L’armée ne fait sans doute que suivre la société civile dans ses réformes. Il n’y a pas de raisons alors qu’elle ne la suive pas aussi dans ses excès: obligation de faire du chiffre, avantages attaché au «rendement », disparition totale du dialogue etc. Le contraire d’une société intelligente.

Un problème philosophique

L’autre problème réside dans l’inversion de valeurs que trahit cette inversion de méthodes. Une société qui remplace la privation de liberté par la peine pécuniaire renvoie deux messages: Premièrement, l’argent vaut plus que la liberté, la seule punition valable est la privation d’argent et de la jouissance qui lui est attachée. L’argent vaut plus, même, que de conserver le droit à la compagnie des hommes. On ne peut trouver plus belle profession de foi matérialiste. Le justiciable tendra alors à son amendement dans le fait de gagner plus d’argent plutôt que de mieux vivre avec les hommes.

Deuxièmement, l’abandon définitif de toute aspiration pédagogique, l’argent valant finalement plus que la capacité à s’intégrer librement dans une société harmonieuse. L’autorité démissionne volontairement de sa mission première de garantie de l’ordre social au motif qu’elle lui coûte trop cher et ne lui rapporte pas assez.

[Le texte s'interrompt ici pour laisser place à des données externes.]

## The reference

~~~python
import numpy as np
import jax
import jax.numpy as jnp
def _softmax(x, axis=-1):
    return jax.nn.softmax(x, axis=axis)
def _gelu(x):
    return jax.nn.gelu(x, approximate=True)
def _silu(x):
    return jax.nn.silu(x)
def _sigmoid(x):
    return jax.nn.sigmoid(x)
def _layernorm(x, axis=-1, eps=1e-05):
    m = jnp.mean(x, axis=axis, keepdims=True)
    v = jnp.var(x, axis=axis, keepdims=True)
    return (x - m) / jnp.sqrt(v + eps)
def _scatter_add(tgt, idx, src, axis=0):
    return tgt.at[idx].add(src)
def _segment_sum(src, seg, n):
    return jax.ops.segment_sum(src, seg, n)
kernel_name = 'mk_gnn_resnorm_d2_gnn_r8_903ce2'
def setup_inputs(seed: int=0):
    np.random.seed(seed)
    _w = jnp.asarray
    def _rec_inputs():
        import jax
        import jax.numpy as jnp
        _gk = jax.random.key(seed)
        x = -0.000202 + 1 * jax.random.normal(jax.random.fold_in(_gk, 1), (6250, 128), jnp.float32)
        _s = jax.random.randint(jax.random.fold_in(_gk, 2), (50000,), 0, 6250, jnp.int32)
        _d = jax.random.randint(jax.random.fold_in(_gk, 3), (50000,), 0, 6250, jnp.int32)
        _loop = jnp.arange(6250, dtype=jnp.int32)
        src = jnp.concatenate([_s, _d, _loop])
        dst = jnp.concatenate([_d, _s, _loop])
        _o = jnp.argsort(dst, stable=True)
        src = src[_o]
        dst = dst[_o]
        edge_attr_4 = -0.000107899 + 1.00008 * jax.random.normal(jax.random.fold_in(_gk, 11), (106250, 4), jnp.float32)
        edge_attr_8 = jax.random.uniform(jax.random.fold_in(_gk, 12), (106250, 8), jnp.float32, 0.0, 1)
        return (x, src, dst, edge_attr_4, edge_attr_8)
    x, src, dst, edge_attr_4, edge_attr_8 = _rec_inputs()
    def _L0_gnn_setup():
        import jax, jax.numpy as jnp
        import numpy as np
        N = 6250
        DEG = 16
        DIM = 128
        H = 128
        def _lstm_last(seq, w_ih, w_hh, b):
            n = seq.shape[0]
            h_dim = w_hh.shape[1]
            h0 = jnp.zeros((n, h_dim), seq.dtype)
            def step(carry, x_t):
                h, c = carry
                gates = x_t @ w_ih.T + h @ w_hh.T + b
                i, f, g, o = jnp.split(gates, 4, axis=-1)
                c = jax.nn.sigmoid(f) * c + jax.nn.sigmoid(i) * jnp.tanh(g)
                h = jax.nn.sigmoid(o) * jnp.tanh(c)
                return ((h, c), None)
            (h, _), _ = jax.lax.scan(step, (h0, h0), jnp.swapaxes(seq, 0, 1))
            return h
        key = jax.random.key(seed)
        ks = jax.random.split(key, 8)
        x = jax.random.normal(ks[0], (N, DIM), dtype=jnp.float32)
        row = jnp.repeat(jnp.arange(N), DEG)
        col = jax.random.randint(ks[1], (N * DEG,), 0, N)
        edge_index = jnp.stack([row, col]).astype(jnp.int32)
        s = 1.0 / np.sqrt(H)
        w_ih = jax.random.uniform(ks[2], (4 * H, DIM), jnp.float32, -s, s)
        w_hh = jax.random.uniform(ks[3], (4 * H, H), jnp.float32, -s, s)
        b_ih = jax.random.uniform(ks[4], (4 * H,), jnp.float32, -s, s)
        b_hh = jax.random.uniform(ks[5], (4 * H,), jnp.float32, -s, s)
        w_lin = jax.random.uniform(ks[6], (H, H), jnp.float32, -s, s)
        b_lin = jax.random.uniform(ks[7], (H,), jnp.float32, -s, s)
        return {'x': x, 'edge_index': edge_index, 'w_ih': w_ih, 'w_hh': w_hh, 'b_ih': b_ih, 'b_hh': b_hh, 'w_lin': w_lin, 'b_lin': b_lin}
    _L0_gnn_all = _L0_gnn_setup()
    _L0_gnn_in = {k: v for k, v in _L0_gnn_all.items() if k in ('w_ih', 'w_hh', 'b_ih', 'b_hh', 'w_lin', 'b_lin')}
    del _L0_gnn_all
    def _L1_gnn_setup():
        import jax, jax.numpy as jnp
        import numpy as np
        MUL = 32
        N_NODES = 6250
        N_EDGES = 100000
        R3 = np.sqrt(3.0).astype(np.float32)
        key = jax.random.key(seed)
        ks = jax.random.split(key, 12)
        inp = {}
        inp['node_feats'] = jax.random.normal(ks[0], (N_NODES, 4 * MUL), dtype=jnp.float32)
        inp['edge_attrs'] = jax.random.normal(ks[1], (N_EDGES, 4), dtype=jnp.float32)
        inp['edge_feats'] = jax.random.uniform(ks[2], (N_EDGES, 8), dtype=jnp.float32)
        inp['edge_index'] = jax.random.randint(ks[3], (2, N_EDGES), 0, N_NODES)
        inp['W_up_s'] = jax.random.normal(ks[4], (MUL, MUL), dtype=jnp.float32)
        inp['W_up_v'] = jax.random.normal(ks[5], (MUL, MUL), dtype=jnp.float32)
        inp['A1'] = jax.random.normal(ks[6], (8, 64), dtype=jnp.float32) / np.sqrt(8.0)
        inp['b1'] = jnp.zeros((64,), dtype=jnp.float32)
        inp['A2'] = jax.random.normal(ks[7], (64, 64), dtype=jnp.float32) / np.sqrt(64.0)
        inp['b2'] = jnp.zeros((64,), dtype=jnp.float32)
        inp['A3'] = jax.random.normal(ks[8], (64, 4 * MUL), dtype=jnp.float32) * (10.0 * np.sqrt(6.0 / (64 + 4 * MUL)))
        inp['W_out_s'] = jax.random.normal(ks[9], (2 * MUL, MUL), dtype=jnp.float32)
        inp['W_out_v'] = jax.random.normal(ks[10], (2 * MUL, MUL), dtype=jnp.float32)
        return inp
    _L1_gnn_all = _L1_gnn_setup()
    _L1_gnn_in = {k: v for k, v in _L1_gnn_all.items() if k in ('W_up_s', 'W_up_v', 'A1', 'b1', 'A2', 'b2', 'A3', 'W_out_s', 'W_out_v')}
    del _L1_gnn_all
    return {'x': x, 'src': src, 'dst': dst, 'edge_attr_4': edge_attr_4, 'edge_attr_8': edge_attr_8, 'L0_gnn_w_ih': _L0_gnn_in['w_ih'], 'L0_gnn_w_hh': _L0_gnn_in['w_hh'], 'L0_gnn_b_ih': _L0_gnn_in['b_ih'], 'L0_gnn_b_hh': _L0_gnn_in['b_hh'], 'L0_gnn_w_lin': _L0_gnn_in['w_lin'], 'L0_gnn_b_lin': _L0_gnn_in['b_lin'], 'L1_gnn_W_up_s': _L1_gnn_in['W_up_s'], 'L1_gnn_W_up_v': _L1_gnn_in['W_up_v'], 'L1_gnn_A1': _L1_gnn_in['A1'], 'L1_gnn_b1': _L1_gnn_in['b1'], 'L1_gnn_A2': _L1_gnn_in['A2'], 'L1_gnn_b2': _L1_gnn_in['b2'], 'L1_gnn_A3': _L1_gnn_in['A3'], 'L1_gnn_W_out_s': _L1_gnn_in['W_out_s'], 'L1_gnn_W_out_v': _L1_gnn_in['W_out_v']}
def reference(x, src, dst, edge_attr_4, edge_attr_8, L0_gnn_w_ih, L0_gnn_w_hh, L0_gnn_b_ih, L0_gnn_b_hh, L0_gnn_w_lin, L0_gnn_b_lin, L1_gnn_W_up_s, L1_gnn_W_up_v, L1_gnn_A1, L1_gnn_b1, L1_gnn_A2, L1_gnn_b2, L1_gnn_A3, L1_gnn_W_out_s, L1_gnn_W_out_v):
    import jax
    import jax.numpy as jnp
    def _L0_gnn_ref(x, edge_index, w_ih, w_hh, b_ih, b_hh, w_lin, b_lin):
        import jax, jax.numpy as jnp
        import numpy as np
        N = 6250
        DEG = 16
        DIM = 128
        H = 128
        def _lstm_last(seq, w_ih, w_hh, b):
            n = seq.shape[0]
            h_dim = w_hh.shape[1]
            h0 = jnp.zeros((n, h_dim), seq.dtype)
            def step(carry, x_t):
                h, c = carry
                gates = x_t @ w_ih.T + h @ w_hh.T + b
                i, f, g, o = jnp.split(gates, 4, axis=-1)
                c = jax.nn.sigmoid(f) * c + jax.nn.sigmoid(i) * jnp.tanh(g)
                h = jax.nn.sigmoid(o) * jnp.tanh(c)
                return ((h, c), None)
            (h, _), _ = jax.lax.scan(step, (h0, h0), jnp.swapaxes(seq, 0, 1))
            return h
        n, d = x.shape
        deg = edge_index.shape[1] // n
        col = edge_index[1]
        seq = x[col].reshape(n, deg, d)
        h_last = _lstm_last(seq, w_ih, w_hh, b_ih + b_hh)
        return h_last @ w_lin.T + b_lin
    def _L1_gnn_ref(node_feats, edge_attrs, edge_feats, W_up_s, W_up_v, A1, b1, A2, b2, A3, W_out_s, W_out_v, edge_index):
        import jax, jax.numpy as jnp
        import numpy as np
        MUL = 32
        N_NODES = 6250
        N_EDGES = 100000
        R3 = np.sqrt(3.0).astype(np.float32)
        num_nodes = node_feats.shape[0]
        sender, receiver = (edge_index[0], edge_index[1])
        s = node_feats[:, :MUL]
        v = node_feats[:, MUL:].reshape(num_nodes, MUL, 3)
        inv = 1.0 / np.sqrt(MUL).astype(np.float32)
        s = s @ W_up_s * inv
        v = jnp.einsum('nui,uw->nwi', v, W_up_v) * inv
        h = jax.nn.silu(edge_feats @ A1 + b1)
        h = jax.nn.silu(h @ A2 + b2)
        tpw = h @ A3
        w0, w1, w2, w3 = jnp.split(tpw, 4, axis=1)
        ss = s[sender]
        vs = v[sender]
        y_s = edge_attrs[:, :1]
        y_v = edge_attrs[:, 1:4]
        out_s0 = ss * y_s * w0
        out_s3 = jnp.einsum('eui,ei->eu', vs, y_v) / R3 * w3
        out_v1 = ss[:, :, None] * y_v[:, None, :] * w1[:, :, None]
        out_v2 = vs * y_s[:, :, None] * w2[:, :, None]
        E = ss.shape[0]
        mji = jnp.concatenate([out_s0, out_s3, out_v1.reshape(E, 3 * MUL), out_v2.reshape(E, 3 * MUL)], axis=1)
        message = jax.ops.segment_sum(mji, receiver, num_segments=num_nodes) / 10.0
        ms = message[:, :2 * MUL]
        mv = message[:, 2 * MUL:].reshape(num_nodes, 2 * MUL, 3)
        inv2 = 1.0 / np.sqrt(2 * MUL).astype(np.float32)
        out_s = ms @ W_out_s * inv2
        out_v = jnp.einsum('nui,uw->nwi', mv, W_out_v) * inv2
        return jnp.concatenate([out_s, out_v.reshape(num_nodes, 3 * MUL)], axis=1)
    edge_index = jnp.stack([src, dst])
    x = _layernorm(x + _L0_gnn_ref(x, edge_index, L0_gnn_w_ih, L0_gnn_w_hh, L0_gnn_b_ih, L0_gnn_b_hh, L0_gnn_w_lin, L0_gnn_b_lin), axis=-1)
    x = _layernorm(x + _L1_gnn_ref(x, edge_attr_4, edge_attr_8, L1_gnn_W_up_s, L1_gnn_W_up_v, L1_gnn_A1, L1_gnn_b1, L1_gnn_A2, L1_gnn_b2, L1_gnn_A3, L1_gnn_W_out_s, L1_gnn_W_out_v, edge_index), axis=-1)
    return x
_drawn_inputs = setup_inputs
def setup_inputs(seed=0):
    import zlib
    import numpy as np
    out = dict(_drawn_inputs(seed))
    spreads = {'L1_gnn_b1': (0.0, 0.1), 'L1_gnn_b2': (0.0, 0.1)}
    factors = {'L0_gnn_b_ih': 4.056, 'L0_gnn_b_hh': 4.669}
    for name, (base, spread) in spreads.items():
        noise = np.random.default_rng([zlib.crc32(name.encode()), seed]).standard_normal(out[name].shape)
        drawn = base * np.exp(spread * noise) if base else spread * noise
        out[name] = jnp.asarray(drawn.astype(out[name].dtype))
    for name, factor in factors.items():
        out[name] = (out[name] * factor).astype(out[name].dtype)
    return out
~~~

Or c’est là une erreur grave, une société d’hommes libres et équilibrés revient toujours moins cher à l’Etat qu’une population réprimée, à l’affût de toute occasion de frauder. Une société de valeurs assure elle-même, gracieusement et de bon coeur, la défense des principes et de l’ordre qui garantissent ses libertés. C’était d’ailleurs le principe même de notre armée, une armée de citoyens libres, mais c’était avant que les notions d’Etat et d’élites ne se retournent contre le peuple à des fins de contrôle.

Un problème de justice

Si la recrue n’a pas encore touché sa solde de 4 francs par jour et, ne peut, par conséquent, régler son amende à la caisse de la troupe, la charge du recouvrement incombera alors à l’autorité civile, fédérale ou cantonale. Ledit recouvrement sera alors soumis au régime de la considération du revenu. Une bonne part des jeunes gens de 19 ans n’en ayant aucun, la procédure se terminera en acte de défaut de bien, un handicap certain à l’heure de prendre un appartement ou un leasing. Pour éviter pareil opprobre, l’amende sera réglée, le plus souvent, par les parents, ce qui achèvera de priver la mesure disciplinaire de sa seule vocation, son aspect pédagogique, le principal intéressé n’étant pas en mesure de supporter le poids de sa peine et y échappant donc sans la moindre conséquence. Un coup dans l’eau à tous points de vue.

Ce transfert de souveraineté de l’armée aux guichetières des administrations cantonales, désormais chargées de faire régner l’ordre dans les rangs, achèvera certainement de consommer l’idée de l’incapacité de notre armée à conserver un sens et, par conséquent, car l’un et l’autre restent inextricablement liés, une utilité. En effet, l’armée d’une société qui n’a plus de valeurs à défendre, n’a plus de raison d’exister.